As soon as the line containing "Hence: scalar stands" appears in the material below, start returning lines exactly, and end with the line containing "DeadlockException: Deadlock detected!".

>>>

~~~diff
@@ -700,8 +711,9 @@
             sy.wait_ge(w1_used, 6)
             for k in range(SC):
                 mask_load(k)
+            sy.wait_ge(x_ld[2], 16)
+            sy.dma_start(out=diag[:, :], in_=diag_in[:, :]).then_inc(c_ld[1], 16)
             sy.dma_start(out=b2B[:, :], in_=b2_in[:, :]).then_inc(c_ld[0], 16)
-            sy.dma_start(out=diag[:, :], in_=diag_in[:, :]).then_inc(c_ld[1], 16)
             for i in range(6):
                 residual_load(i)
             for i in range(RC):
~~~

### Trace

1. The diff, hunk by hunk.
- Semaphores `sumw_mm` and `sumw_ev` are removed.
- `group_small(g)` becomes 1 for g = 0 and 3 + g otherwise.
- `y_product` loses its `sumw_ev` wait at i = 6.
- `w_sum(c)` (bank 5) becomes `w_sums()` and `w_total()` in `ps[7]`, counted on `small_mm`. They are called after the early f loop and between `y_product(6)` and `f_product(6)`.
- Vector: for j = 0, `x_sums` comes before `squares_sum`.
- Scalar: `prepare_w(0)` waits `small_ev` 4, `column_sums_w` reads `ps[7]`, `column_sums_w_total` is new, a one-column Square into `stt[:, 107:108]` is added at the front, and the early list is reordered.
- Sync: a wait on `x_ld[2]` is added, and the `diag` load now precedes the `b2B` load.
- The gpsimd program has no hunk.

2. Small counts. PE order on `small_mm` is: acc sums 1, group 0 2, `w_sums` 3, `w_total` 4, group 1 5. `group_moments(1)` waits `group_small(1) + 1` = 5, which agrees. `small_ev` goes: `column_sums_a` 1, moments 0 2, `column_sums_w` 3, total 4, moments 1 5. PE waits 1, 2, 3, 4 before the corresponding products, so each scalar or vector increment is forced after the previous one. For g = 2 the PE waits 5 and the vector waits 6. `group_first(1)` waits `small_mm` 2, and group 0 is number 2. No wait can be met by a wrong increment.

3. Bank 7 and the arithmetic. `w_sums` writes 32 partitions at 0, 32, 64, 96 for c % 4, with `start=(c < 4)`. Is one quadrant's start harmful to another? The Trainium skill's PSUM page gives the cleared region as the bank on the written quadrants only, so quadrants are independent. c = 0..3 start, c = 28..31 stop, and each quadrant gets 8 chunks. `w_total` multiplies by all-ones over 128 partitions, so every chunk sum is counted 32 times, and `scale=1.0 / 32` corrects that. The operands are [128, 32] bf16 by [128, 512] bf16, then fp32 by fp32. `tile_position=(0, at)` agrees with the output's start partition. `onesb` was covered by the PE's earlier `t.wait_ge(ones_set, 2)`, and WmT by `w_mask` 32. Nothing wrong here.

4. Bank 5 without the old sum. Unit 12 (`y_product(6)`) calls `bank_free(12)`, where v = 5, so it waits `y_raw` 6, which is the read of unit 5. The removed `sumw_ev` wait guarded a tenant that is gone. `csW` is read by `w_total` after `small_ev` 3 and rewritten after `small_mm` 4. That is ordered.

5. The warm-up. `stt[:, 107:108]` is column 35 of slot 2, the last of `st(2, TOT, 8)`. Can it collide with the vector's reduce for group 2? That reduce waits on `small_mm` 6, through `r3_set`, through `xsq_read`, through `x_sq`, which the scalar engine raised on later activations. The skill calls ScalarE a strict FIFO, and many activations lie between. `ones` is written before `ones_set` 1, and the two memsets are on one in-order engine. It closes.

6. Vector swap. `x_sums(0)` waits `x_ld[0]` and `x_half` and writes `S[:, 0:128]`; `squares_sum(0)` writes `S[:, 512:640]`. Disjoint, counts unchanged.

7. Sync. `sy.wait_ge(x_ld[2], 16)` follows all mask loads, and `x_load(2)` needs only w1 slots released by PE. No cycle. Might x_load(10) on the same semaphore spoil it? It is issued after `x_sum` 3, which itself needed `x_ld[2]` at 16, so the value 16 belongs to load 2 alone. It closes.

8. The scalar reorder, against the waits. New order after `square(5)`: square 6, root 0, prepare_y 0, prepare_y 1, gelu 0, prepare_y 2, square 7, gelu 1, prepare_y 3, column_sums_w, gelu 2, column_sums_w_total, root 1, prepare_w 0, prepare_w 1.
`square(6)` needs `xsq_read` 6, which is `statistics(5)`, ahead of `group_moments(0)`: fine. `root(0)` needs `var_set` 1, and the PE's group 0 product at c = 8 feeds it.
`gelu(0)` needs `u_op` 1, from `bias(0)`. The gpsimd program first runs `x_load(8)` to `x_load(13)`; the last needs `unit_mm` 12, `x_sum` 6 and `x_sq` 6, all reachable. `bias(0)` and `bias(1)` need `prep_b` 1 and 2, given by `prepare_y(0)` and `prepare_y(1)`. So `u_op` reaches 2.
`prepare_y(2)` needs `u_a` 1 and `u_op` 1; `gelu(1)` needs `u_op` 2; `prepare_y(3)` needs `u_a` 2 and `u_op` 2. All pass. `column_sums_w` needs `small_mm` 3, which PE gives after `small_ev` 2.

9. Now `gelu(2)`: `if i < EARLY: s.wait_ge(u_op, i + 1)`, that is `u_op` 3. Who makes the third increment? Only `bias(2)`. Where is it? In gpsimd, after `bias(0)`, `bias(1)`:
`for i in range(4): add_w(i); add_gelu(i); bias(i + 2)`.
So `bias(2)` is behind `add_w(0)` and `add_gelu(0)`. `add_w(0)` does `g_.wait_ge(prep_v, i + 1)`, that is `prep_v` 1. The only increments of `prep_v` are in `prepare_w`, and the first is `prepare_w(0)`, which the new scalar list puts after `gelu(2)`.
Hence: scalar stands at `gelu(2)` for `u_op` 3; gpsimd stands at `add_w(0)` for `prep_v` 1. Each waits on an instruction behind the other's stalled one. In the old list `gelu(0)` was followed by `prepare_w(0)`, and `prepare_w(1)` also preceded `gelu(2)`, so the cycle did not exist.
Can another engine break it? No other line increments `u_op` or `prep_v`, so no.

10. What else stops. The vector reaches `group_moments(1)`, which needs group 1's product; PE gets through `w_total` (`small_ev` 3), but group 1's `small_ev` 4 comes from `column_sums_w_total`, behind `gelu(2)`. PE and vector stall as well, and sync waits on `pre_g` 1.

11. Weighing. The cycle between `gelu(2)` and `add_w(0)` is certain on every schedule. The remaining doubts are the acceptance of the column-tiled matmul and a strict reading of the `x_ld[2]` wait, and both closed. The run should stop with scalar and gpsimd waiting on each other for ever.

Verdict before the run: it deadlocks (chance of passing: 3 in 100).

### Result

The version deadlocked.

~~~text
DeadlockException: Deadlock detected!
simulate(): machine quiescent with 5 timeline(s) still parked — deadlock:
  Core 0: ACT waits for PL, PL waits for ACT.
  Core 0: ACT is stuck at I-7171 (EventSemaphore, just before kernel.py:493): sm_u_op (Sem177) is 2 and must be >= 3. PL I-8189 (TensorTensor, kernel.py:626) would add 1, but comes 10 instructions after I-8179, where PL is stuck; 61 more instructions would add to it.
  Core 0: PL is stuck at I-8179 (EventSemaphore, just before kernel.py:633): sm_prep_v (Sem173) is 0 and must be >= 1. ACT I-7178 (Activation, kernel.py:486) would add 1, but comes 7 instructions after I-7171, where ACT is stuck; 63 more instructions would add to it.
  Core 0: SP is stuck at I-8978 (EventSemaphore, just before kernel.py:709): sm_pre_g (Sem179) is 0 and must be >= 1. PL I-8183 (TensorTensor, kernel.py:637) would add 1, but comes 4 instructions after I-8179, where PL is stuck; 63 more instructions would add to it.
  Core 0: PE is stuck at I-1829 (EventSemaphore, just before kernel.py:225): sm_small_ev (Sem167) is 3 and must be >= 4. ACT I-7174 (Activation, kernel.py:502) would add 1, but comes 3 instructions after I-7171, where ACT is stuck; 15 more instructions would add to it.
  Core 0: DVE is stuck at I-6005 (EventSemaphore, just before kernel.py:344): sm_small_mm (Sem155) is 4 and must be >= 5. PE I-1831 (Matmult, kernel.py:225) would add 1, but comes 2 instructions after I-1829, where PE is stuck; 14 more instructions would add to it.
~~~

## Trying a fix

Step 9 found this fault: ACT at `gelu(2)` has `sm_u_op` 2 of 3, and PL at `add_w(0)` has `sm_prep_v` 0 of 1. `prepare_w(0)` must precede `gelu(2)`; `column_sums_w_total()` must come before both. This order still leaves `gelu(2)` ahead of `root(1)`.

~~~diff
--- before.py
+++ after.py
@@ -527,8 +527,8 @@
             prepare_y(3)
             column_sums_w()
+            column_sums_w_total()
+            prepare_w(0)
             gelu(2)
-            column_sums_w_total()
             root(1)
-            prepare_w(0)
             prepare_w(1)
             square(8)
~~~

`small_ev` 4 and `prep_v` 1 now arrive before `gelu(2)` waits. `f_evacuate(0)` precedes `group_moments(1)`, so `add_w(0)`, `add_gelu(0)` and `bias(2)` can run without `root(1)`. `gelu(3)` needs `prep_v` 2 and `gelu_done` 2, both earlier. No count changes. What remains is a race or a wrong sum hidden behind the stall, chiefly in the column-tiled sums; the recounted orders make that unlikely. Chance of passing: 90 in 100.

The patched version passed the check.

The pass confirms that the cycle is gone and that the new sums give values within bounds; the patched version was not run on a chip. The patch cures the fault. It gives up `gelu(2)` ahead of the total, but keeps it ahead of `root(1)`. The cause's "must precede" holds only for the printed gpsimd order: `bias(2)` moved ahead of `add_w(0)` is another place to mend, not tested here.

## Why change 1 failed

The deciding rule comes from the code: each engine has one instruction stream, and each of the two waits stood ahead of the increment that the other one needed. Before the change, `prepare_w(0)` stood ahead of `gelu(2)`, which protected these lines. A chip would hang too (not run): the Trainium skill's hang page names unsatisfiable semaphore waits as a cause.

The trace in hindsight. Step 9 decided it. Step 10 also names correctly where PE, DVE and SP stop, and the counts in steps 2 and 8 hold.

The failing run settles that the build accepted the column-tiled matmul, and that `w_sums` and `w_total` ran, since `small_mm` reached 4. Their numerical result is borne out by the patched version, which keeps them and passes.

<<<

→ Final answer:
Hence: scalar stands at `gelu(2)` for `u_op` 3; gpsimd stands at `add_w(0)` for `prep_v` 1. Each waits on an instruction behind the other's stalled one. In the old list `gelu(0)` was followed by `prepare_w(0)`, and `prepare_w(1)` also preceded `gelu(2)`, so the cycle did not exist.
Can another engine break it? No other line increments `u_op` or `prep_v`, so no.

10. What else stops. The vector reaches `group_moments(1)`, which needs group 1's product; PE gets through `w_total` (`small_ev` 3), but group 1's `small_ev` 4 comes from `column_sums_w_total`, behind `gelu(2)`. PE and vector stall as well, and sync waits on `pre_g` 1.

11. Weighing. The cycle between `gelu(2)` and `add_w(0)` is certain on every schedule. The remaining doubts are the acceptance of the column-tiled matmul and a strict reading of the `x_ld[2]` wait, and both closed. The run should stop with scalar and gpsimd waiting on each other for ever.

Verdict before the run: it deadlocks (chance of passing: 3 in 100).

### Result

The version deadlocked.

~~~text
DeadlockException: Deadlock detected!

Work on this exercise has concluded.